Your assignment — Return every entry in the listing word for word.

Data for this exercise —
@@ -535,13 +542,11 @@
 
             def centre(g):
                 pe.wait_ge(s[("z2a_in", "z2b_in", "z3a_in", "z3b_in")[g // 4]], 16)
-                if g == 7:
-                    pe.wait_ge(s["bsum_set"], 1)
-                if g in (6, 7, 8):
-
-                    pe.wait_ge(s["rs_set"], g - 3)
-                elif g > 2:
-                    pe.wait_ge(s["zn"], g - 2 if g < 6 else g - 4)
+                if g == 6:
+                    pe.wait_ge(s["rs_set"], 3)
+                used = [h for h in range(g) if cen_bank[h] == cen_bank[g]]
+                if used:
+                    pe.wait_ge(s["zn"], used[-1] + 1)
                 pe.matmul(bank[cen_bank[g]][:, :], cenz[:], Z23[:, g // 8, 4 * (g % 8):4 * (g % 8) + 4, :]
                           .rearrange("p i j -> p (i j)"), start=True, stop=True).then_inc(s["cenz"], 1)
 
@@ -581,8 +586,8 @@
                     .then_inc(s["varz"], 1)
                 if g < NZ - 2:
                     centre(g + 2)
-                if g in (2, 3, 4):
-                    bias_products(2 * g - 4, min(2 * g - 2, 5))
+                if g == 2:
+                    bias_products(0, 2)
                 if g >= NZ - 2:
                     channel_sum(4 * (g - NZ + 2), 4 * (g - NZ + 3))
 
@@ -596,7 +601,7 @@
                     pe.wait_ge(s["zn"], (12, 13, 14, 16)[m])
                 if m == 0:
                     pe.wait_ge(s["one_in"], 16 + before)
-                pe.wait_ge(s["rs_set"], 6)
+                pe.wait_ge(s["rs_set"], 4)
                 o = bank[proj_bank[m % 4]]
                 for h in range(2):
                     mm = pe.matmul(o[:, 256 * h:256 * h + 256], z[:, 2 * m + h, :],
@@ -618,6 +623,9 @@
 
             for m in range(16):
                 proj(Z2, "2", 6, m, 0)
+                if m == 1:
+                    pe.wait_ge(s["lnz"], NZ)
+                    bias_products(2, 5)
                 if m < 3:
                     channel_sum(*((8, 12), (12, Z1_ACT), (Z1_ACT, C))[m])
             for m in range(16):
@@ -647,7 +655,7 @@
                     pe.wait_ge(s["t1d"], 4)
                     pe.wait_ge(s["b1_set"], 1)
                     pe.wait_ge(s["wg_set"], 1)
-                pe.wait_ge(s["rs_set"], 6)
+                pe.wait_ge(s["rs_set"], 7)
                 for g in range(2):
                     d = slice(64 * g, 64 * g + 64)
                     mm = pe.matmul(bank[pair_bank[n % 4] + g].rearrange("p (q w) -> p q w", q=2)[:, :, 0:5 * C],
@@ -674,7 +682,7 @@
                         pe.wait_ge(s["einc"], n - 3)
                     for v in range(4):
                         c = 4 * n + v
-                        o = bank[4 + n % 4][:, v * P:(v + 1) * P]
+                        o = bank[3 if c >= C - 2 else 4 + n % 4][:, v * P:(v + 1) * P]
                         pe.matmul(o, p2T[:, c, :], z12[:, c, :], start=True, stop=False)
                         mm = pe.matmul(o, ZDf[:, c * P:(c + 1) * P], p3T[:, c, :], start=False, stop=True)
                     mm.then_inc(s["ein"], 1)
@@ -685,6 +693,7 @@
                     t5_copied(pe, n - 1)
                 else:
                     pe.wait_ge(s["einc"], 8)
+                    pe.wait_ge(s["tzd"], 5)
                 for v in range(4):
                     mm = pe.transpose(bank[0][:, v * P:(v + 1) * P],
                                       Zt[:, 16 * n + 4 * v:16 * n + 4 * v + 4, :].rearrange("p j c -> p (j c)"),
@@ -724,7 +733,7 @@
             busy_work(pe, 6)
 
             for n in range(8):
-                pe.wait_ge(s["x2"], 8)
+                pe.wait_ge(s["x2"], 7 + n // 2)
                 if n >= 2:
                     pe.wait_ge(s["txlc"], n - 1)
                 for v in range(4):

Written response —
@@ -535,13 +542,11 @@
 
             def centre(g):
                 pe.wait_ge(s[("z2a_in", "z2b_in", "z3a_in", "z3b_in")[g // 4]], 16)
-                if g == 7:
-                    pe.wait_ge(s["bsum_set"], 1)
-                if g in (6, 7, 8):
-
-                    pe.wait_ge(s["rs_set"], g - 3)
-                elif g > 2:
-                    pe.wait_ge(s["zn"], g - 2 if g < 6 else g - 4)
+                if g == 6:
+                    pe.wait_ge(s["rs_set"], 3)
+                used = [h for h in range(g) if cen_bank[h] == cen_bank[g]]
+                if used:
+                    pe.wait_ge(s["zn"], used[-1] + 1)
                 pe.matmul(bank[cen_bank[g]][:, :], cenz[:], Z23[:, g // 8, 4 * (g % 8):4 * (g % 8) + 4, :]
                           .rearrange("p i j -> p (i j)"), start=True, stop=True).then_inc(s["cenz"], 1)
 
@@ -581,8 +586,8 @@
                     .then_inc(s["varz"], 1)
                 if g < NZ - 2:
                     centre(g + 2)
-                if g in (2, 3, 4):
-                    bias_products(2 * g - 4, min(2 * g - 2, 5))
+                if g == 2:
+                    bias_products(0, 2)
                 if g >= NZ - 2:
                     channel_sum(4 * (g - NZ + 2), 4 * (g - NZ + 3))
 
@@ -596,7 +601,7 @@
                     pe.wait_ge(s["zn"], (12, 13, 14, 16)[m])
                 if m == 0:
                     pe.wait_ge(s["one_in"], 16 + before)
-                pe.wait_ge(s["rs_set"], 6)
+                pe.wait_ge(s["rs_set"], 4)
                 o = bank[proj_bank[m % 4]]
                 for h in range(2):
                     mm = pe.matmul(o[:, 256 * h:256 * h + 256], z[:, 2 * m + h, :],
@@ -618,6 +623,9 @@
 
             for m in range(16):
                 proj(Z2, "2", 6, m, 0)
+                if m == 1:
+                    pe.wait_ge(s["lnz"], NZ)
+                    bias_products(2, 5)
                 if m < 3:
                     channel_sum(*((8, 12), (12, Z1_ACT), (Z1_ACT, C))[m])
             for m in range(16):
@@ -647,7 +655,7 @@
                     pe.wait_ge(s["t1d"], 4)
                     pe.wait_ge(s["b1_set"], 1)
                     pe.wait_ge(s["wg_set"], 1)
-                pe.wait_ge(s["rs_set"], 6)
+                pe.wait_ge(s["rs_set"], 7)
                 for g in range(2):
                     d = slice(64 * g, 64 * g + 64)
                     mm = pe.matmul(bank[pair_bank[n % 4] + g].rearrange("p (q w) -> p q w", q=2)[:, :, 0:5 * C],
@@ -674,7 +682,7 @@
                         pe.wait_ge(s["einc"], n - 3)
                     for v in range(4):
                         c = 4 * n + v
-                        o = bank[4 + n % 4][:, v * P:(v + 1) * P]
+                        o = bank[3 if c >= C - 2 else 4 + n % 4][:, v * P:(v + 1) * P]
                         pe.matmul(o, p2T[:, c, :], z12[:, c, :], start=True, stop=False)
                         mm = pe.matmul(o, ZDf[:, c * P:(c + 1) * P], p3T[:, c, :], start=False, stop=True)
                     mm.then_inc(s["ein"], 1)
@@ -685,6 +693,7 @@
                     t5_copied(pe, n - 1)
                 else:
                     pe.wait_ge(s["einc"], 8)
+                    pe.wait_ge(s["tzd"], 5)
                 for v in range(4):
                     mm = pe.transpose(bank[0][:, v * P:(v + 1) * P],
                                       Zt[:, 16 * n + 4 * v:16 * n + 4 * v + 4, :].rearrange("p j c -> p (j c)"),
@@ -724,7 +733,7 @@
             busy_work(pe, 6)
 
             for n in range(8):
-                pe.wait_ge(s["x2"], 8)
+                pe.wait_ge(s["x2"], 7 + n // 2)
                 if n >= 2:
                     pe.wait_ge(s["txlc"], n - 1)
                 for v in range(4):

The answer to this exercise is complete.